The book has modifications of a three step diet that changes depending on the number of time zones you cross and whether you are heading east or west. I recommend you get a copy of the book so you have all the background information on why this works and all the different diet variations. But to give you an idea of what the diet looks like, here is what they recommend for the flight from Melbourne to San Francisco.
FEAST = Generous servings
FAST = Limited servings (800 calories or so)
STEP ONE (preflight)
- THREE daus before the time change, begin the Program with a FEAST day by initiating HIGH-PROTEIN breakfasts, HIGH-PROTEIN lunches, and HIGH-CARBOHYDRATE suppers.
- STOP consuming beverages, foods, or drugs containing methylated xanthines (coffee, tea, cocoa, or chocolate, etc.) in the early morning or late at night. If you want to have a caffeinated beverage between three o'clock and four-thirty in the afternoon, feel free to do so.
- TWO days before the flight, eat a HIGH-PROTEIN breakfast, a HIGH-PROTEIN lunch, and a HIGH-CARBOHYDRATE supper. Because this is a FAST day, keep the meals low in calories; a daily total of 800 calories is ideal. Do NOT have any snacks after supper.
- The day before the flight, a FEAST day, allow yourself generous portions of foods based on the HIGH-PROTEIN breakfast and HIGH-PROTEIN lunch, and HIGH-CARBOHYDRATE supper plan. Do NOT have any snacks after supper.
STEP TWO (morning of the flight)
- Get out of bed earlier than usual
- Eat a HIGH-PROTEIN breakfast, a HIGH -PROTEIN lunch, and a HIGH-CARBOHYDRATE supper. Because this is a FAST day, keep the meals low in calories; a daily total of 800 calories is ideal.
- Drink water to compensate for the dehydration that is common on flights.

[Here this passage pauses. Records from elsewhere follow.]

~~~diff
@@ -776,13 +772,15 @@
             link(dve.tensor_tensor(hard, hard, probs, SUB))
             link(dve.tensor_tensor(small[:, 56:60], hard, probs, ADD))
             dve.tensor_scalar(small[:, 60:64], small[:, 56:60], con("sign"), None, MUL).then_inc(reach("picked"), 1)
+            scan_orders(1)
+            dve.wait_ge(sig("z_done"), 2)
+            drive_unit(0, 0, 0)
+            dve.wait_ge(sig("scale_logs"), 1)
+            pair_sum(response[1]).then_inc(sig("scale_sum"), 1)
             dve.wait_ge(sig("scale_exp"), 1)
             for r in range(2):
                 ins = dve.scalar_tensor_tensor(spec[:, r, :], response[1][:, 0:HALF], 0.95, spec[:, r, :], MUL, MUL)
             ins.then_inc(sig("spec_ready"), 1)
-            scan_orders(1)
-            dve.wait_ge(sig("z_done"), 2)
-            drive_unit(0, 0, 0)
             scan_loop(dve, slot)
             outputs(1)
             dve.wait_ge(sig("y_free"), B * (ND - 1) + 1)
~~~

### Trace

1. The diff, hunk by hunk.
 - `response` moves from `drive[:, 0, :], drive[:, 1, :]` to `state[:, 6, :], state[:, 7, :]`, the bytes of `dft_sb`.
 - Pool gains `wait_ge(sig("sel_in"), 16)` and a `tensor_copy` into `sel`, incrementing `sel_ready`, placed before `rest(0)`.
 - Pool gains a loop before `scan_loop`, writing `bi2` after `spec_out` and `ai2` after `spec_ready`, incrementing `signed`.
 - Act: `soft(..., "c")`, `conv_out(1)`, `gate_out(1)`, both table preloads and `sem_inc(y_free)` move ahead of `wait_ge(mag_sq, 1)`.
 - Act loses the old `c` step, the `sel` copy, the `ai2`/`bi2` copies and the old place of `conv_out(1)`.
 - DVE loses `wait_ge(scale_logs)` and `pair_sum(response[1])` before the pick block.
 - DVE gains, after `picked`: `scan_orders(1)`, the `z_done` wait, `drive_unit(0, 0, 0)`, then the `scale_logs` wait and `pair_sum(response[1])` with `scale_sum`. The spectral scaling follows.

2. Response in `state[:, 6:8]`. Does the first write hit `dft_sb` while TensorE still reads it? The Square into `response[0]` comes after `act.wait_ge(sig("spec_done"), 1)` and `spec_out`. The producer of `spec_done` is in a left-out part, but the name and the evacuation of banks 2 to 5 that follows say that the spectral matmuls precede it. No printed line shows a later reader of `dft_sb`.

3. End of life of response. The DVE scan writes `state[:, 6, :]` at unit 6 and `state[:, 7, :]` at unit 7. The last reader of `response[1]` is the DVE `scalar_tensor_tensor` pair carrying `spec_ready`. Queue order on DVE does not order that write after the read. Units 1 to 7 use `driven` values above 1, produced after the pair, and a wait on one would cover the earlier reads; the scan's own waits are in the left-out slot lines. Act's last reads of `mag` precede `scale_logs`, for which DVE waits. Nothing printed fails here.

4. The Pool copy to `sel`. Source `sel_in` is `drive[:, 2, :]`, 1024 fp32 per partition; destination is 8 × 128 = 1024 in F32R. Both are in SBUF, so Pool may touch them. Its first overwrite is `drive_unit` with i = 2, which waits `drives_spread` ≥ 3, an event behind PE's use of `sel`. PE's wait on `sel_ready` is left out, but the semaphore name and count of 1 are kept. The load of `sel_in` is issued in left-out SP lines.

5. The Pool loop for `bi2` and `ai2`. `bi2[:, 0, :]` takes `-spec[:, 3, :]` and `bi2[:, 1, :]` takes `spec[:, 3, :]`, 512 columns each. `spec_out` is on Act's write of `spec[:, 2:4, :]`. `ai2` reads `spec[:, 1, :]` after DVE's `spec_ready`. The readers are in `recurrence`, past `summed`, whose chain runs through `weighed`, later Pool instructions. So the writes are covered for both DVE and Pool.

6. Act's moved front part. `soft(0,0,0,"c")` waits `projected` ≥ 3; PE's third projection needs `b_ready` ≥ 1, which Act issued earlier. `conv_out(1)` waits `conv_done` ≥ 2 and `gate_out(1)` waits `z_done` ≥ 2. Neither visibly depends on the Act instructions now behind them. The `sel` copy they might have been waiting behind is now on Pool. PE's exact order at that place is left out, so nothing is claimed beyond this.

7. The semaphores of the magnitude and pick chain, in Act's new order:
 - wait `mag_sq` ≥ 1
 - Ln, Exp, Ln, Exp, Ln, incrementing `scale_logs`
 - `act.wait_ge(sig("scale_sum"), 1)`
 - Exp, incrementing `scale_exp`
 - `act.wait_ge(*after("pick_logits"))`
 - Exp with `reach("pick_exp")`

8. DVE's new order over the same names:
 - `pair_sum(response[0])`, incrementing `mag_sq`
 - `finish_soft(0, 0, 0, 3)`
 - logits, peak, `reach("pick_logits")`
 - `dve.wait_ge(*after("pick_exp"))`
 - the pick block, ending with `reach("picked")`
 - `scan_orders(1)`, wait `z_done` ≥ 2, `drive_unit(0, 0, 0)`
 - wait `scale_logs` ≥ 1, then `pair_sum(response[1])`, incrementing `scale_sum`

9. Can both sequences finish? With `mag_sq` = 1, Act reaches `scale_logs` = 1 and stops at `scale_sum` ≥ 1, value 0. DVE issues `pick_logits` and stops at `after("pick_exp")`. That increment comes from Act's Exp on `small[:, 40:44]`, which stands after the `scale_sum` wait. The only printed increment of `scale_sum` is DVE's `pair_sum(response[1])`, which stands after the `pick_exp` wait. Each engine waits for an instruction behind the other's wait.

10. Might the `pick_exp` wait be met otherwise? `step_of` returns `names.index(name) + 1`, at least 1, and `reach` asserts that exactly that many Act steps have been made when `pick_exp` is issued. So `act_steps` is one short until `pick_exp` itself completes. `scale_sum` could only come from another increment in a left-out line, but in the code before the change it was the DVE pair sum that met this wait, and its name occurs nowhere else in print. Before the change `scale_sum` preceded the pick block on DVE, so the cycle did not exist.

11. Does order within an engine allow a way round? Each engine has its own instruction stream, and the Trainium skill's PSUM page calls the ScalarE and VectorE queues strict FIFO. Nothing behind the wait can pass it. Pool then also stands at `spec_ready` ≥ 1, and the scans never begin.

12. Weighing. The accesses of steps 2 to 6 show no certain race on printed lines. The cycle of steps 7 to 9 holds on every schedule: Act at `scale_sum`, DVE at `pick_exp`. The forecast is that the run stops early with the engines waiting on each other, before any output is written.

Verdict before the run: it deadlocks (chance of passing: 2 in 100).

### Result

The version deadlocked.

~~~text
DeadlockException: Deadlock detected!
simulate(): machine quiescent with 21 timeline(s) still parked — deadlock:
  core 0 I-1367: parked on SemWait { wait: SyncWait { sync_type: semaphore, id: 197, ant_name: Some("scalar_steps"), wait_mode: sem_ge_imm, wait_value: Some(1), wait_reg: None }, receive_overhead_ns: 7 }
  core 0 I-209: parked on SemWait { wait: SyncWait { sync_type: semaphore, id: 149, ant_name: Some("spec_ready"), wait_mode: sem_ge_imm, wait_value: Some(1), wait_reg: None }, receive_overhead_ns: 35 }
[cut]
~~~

Limit alcoholic beverages to no more than one drink (better yet, don't drink at all)
- Shortly after six o'clock at night, no matter where you are or what you are doing, whether you are still in the airplane or not, DRINK TWO TO THREE CUPS of black coffee or strong, plain tea. Now RESET YOUR WRISTWATCH TO DESTINATION TIME.
- Since six o'clock "old time" is midnight detination time, try and rest or sleep as soon as possible on destination time--even if you do not feel tired--until morning destination time. Put on a sleep mask if necessary.
STEP THREE (breakfast, destination time)
- Do NOT oversleep
- A half-hour before breakfast, destination time, activate your body and brain.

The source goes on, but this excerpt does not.